Work order
Once you have checked each line below, report only the number of lines that contain the word "four".
[[ Exercise materials, beginning ]]
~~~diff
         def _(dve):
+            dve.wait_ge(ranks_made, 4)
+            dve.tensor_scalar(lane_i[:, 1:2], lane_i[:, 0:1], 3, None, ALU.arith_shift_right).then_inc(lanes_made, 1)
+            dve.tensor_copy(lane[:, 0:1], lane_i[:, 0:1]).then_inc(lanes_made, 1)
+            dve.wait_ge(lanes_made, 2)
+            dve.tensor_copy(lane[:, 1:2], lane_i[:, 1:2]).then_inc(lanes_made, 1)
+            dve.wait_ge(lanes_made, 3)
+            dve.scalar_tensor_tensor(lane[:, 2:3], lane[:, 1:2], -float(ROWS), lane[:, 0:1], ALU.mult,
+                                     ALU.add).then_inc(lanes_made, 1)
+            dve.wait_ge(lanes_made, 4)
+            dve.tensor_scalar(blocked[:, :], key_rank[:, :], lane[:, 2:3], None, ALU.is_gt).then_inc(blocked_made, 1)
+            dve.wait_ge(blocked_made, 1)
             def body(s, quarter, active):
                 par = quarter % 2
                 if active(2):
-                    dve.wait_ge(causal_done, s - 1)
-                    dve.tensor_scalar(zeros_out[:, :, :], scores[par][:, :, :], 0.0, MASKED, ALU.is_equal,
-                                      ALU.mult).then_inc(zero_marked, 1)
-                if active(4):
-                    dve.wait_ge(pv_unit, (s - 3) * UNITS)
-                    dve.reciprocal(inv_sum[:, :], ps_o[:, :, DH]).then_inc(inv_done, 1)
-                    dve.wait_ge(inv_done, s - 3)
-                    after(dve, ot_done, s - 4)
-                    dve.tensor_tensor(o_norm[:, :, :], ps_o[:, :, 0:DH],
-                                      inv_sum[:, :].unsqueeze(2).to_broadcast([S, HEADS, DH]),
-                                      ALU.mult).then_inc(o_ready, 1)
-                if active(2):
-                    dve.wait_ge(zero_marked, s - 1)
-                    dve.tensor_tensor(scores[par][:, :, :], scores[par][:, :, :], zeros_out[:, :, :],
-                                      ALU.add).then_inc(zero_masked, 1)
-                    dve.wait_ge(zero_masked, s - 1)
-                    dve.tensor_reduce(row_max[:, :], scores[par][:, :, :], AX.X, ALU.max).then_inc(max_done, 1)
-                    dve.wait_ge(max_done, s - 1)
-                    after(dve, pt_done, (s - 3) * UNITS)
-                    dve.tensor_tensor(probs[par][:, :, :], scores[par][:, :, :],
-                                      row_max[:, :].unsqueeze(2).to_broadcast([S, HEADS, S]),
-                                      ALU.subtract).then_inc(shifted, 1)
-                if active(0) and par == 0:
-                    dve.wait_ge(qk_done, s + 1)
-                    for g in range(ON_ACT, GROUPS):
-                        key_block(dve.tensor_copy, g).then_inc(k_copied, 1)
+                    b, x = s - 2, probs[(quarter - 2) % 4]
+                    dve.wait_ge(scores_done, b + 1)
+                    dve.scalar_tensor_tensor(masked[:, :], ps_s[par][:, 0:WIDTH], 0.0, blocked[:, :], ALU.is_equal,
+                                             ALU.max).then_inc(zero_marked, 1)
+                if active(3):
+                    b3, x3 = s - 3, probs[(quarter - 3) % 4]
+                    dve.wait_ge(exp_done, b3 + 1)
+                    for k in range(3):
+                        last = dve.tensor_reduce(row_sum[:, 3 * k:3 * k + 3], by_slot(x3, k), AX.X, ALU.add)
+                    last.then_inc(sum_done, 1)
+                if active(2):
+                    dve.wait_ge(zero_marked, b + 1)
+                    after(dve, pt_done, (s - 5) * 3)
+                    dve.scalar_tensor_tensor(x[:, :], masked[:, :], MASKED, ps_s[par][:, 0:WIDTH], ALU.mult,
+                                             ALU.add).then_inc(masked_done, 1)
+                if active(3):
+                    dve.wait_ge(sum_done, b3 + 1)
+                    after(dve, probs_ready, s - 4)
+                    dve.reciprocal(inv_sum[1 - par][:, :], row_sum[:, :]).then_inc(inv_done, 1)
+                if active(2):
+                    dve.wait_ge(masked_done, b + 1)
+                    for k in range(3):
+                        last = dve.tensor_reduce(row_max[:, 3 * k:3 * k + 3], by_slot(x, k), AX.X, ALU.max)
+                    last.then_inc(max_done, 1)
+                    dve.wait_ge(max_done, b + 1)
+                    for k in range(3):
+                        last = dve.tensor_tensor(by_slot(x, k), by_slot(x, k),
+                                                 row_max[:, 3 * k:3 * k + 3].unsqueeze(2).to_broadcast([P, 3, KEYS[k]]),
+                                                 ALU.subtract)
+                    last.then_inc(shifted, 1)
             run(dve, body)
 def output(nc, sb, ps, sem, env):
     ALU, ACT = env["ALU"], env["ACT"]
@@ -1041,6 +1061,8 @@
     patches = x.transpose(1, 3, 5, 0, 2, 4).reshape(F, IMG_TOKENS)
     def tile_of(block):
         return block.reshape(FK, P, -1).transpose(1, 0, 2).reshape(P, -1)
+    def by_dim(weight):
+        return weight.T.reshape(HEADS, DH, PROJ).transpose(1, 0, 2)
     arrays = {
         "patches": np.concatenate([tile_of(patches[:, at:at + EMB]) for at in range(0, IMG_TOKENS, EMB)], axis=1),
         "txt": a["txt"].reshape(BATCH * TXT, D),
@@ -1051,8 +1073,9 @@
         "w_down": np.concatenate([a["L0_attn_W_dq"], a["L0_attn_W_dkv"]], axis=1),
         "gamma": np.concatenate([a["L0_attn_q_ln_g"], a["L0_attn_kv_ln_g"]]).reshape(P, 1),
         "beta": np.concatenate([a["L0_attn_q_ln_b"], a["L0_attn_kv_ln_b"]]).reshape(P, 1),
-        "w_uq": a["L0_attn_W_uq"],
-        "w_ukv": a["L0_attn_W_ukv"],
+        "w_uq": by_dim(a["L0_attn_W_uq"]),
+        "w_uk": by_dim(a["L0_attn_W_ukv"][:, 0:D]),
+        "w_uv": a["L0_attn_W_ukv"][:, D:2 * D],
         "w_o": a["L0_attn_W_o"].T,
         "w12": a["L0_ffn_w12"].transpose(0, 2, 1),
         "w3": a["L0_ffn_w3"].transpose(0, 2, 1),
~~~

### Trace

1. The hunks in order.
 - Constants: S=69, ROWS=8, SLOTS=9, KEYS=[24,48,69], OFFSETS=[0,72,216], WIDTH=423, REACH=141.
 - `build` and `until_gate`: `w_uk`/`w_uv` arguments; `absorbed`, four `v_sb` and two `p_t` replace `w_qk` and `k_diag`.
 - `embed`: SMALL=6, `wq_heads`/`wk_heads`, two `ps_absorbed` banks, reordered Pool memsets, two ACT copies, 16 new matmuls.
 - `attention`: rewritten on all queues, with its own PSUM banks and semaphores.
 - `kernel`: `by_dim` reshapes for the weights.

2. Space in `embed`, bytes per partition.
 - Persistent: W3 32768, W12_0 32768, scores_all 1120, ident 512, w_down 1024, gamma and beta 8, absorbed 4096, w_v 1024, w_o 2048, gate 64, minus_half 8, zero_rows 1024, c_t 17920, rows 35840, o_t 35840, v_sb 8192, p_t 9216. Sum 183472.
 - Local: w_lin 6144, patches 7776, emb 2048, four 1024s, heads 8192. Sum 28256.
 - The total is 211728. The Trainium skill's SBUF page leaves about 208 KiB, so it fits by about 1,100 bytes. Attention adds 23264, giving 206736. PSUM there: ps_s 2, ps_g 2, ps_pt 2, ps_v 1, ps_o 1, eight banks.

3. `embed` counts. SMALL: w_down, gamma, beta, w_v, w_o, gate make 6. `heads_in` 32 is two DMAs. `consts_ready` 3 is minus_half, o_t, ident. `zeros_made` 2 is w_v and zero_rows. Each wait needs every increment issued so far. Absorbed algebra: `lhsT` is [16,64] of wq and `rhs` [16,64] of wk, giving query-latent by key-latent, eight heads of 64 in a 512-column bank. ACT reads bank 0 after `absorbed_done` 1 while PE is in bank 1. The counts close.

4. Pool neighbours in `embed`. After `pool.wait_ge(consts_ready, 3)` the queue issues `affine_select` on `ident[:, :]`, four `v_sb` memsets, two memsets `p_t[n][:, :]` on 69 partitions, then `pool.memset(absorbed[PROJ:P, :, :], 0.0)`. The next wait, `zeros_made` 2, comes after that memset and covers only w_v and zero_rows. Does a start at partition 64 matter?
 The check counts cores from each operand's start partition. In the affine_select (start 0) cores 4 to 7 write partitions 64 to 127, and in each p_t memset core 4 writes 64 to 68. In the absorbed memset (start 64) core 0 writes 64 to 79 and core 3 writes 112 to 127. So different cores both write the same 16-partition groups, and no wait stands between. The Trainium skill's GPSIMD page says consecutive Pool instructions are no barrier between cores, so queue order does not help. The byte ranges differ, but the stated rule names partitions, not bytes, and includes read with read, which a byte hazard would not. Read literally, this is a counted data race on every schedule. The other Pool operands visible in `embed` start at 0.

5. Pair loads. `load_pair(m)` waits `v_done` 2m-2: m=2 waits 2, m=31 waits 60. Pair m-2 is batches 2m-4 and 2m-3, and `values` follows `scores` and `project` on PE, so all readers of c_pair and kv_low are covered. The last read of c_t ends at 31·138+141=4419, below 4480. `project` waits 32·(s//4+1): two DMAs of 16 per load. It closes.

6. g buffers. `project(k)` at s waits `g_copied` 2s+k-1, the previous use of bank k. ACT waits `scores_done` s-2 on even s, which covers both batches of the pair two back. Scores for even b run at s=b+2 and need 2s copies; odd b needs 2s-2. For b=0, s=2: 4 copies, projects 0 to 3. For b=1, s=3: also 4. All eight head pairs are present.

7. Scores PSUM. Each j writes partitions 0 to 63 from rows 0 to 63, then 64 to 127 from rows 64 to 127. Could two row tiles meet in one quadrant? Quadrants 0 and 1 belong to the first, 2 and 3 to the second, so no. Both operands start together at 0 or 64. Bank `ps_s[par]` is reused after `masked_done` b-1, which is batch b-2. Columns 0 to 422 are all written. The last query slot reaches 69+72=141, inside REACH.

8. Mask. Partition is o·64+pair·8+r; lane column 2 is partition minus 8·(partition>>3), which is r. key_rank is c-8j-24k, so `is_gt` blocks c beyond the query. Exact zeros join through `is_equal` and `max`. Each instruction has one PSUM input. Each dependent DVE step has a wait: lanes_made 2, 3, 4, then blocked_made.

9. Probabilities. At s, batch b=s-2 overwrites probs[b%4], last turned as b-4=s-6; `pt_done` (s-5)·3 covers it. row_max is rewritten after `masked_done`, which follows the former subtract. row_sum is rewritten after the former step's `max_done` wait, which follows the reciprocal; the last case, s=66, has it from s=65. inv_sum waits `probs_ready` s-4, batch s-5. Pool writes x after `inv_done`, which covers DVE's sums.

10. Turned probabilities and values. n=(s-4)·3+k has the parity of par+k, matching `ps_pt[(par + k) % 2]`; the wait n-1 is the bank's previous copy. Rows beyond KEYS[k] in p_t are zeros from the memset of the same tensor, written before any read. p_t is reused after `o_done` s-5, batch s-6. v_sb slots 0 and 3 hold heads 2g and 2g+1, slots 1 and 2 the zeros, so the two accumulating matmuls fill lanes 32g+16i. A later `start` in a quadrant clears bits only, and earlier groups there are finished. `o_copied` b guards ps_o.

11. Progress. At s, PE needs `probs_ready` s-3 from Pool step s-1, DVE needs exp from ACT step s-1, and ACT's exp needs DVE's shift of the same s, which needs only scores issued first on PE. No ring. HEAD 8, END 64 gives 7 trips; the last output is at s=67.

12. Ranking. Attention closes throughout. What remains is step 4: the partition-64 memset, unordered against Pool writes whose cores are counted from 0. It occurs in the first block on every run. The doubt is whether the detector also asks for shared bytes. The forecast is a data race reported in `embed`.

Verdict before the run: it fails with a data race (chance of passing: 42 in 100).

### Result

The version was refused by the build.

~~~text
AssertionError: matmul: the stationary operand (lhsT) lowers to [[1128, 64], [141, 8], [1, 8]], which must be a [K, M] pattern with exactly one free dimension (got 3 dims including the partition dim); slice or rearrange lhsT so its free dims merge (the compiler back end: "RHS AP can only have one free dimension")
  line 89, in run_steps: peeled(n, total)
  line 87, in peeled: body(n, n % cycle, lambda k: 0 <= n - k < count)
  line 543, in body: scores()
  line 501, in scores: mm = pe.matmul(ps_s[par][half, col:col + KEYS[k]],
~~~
[[ Exercise materials, end ]]
Completed exercise
3